Gosh I love a good bite of propaganda. But maybe instead of “good” I should demur to “appealing”; it’s probably a bit redundant to say that I don’t brook with the smug-mongering on FOX, and even if it’s couched in concern for the personal safety of Americans, the advisories that our government puts out on the countries of our brothers and sisters in South American scared the dickens out of my mom when I decided to do Carnaval in Colombia.

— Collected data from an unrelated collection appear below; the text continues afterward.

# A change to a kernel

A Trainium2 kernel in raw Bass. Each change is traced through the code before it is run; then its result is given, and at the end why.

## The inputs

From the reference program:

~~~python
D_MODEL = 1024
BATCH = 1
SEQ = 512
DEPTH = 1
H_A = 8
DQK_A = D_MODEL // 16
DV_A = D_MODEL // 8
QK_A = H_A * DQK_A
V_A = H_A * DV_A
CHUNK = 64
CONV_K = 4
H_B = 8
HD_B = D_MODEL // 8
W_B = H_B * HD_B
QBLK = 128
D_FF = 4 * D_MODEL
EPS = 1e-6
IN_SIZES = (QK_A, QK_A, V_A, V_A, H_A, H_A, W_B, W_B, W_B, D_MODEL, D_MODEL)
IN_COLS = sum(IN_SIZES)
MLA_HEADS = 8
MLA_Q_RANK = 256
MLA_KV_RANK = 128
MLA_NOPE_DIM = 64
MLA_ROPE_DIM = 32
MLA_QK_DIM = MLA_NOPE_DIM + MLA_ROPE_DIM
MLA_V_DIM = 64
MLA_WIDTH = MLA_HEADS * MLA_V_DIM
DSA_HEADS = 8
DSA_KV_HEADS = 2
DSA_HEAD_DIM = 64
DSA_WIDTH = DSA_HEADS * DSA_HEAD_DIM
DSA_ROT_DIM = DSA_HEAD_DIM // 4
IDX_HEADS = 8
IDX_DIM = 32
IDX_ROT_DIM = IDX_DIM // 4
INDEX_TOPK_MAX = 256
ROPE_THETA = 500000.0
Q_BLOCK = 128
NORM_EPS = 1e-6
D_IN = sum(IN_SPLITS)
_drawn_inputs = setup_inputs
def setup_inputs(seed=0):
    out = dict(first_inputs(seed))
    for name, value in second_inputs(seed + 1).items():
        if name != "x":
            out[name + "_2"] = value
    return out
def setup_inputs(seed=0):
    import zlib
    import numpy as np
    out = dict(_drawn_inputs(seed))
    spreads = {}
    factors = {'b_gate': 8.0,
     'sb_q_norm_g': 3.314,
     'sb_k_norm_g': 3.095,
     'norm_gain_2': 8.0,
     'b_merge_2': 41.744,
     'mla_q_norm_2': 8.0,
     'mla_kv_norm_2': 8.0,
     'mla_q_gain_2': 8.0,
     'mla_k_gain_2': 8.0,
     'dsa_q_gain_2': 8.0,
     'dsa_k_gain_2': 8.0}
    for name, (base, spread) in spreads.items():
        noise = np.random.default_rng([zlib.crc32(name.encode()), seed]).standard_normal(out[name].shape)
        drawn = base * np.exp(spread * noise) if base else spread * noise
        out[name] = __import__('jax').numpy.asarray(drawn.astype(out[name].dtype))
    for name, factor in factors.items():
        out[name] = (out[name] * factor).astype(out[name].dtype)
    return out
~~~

Point being, we’re surrounded by propaganda. And I know Oliver Stone thinks so too. The fact appears to be the motivation behind his new movie South of the Border (opens Fri/16 in Bay area theaters), in which he travels down there to meet with Hugo Chavez and seven other leaders of what he believes to be the new Bolivarian movement. “I think that there has been so much unbalance [in American coverage of Latin America] that we are definitely a counter to that,” the director told the New York Times.
And like any good propaganda, the movie’s raised a tidy amount of hullabaloo. Maria Conchita Alonso is raising a stink at Stone appearances, and Larry Rohter wrote a scathing piece on the film’s inaccuracies for the NYT (see the film’s rebuttal to his points here). Even that astute analyzer of Western Hemisphere policy, Perez Hilton “weighed in.”

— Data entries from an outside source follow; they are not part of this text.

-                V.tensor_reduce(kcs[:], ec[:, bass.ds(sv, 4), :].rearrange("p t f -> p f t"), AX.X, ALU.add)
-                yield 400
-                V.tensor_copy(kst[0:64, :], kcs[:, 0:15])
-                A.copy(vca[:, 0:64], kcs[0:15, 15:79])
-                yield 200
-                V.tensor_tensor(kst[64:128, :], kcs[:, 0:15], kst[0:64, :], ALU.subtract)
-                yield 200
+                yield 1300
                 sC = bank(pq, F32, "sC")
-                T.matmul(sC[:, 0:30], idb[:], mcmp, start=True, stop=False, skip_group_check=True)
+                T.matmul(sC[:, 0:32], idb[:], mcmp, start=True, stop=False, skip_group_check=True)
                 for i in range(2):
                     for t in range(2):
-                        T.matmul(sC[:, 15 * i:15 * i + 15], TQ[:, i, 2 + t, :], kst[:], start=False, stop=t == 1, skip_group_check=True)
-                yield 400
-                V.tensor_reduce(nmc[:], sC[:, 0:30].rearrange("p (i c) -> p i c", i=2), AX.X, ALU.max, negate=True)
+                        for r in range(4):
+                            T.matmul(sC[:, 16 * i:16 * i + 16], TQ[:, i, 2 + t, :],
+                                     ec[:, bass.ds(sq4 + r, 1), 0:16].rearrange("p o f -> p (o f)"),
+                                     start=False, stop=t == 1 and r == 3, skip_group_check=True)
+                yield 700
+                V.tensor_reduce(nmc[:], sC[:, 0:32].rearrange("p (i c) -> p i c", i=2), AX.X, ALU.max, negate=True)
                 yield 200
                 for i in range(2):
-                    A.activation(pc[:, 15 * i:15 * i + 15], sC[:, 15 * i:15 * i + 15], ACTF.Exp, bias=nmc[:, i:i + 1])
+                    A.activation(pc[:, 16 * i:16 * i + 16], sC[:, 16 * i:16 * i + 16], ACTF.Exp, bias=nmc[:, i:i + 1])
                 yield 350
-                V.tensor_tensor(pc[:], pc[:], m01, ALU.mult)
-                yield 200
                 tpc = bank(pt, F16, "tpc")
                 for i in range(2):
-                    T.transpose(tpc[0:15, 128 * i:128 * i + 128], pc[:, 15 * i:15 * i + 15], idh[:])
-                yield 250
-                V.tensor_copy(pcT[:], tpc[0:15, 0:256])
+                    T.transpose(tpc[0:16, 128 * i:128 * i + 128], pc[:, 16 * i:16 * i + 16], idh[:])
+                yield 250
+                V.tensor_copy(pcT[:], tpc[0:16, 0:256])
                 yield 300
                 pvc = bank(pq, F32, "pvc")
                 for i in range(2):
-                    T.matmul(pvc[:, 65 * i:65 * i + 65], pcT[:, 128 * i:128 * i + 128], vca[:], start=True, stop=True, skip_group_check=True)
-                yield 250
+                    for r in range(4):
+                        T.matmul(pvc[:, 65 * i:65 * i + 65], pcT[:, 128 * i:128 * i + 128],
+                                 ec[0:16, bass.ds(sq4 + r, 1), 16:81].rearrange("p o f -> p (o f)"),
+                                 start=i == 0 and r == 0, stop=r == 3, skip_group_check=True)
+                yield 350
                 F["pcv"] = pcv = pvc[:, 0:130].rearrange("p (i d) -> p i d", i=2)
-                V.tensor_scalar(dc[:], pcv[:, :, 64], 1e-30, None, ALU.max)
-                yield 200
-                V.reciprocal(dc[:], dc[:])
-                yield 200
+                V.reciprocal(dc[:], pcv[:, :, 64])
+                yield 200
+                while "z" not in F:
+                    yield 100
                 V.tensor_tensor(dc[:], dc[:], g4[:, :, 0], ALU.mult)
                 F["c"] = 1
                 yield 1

So why then did our friendly neighborhood center for Latino arts care to show such a piece of inflammatory rhetoric? I hollered at Jason Wallach, who was the evil mastermind behind a recent showing of South of the Border at the Mission Cultural Center for Latino Arts. Jason, you crazy commie red, what gives?

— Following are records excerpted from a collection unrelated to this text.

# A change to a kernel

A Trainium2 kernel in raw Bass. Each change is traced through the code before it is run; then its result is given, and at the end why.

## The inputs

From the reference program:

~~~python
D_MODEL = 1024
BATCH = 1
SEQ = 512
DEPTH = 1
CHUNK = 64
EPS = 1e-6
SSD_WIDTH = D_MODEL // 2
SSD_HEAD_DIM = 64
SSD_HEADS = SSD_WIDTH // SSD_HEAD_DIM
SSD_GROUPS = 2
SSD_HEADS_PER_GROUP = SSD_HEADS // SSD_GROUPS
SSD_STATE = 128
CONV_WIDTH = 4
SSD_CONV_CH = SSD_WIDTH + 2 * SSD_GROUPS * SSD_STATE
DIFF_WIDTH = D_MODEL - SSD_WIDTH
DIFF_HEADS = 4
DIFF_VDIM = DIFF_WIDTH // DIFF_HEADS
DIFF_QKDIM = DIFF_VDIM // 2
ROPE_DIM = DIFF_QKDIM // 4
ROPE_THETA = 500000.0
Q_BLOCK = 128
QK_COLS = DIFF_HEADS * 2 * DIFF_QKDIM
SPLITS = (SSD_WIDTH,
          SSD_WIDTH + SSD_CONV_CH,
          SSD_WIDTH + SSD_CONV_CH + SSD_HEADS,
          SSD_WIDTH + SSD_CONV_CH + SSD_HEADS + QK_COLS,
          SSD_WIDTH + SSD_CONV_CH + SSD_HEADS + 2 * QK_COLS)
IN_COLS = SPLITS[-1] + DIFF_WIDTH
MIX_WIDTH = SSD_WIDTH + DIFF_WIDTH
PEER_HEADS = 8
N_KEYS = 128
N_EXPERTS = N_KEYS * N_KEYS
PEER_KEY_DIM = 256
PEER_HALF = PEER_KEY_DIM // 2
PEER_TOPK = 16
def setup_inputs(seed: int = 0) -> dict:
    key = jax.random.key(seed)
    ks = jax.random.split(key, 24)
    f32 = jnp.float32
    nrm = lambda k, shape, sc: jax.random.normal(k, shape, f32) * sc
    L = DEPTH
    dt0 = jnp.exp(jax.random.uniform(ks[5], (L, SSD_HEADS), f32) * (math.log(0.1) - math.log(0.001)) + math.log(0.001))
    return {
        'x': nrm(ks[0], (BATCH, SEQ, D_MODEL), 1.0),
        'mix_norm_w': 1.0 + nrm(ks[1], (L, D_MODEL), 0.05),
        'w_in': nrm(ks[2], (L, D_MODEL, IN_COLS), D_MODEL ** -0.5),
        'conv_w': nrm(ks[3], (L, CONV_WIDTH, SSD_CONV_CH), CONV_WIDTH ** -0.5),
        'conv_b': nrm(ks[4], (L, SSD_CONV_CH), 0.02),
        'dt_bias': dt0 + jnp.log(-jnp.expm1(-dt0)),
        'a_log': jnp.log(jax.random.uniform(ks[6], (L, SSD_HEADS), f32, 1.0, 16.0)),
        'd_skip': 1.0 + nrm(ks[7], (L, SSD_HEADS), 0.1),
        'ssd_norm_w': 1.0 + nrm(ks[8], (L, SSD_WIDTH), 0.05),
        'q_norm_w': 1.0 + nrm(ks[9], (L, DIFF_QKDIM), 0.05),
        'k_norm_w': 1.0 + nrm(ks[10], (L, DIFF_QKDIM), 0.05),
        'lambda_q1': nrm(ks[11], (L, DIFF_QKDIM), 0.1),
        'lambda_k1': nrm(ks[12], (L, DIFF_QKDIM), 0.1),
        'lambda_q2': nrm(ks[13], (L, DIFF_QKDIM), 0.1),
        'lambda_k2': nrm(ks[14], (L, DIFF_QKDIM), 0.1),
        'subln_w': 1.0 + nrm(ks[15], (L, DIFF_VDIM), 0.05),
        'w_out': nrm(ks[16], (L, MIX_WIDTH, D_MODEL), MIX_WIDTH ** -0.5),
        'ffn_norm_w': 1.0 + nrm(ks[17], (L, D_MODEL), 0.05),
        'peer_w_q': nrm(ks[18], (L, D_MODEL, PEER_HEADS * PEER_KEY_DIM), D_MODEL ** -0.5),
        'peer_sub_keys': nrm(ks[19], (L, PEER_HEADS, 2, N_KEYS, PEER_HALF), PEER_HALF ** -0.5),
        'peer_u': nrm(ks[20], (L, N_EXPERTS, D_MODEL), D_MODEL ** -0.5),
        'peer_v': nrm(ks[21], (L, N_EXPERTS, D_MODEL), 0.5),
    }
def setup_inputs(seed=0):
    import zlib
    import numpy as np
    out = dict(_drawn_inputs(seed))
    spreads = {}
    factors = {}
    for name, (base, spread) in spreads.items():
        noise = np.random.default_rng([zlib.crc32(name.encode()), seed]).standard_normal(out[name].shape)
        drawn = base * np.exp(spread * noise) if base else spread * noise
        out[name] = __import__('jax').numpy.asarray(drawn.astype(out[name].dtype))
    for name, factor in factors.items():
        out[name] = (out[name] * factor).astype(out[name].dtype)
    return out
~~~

“It’s like this,” said Wallach, cheerfully disregarding my hate speak. “The cultural center for many years has taken it upon itself to be the outlet for news and critical analysis in Latin America, and helping the community stay up to date on development.” Wallach told me that the Latino activist community has taken issue with Washington’s trade policies, which “are only there so that the U.S. can have access to new markets and have nothing to do with those countries. We never hear that in the U.S.”
Somewhere between Evo Morales supplying Oliver Stone with amphetamines and what happens next in this scene with Hugo and some kid’s bike lies the genius of South of the Border. Photo by Jose Ibanez
Wallach noted that although MCCLA does not endorse everything said in the film, and that even though the left also has its concerns about Chavez (see in particular his sorry record on freedom of the press) “our job is to create a space for open debate.”
And so it came to be that the other night I turned off Hannity and Colmes for a moment, and had the pleasure of watching the Bay area premiere of the film at the Mission Cultural Center for Latino Arts, where it was screened for an assemblage of political activists and alternative press (meaning for once I was the most mainstream journalist in the room, ha!).
It was a highly amenable audience. In one Stone-Chavez interview scene, the two discuss the aftermath of the 2002 attempted coup on the president (that many have found similar to CIA interventionist operations in the past). Chavez described his version of non-violence, the art of being “pacífico, pero armado” (peaceful, but armed). Seated behind me, a man breathed a sigh of relief. “Exacto,” he whispered. Like I said, every once in awhile we all need a shot of the propaganda that tastes good to us.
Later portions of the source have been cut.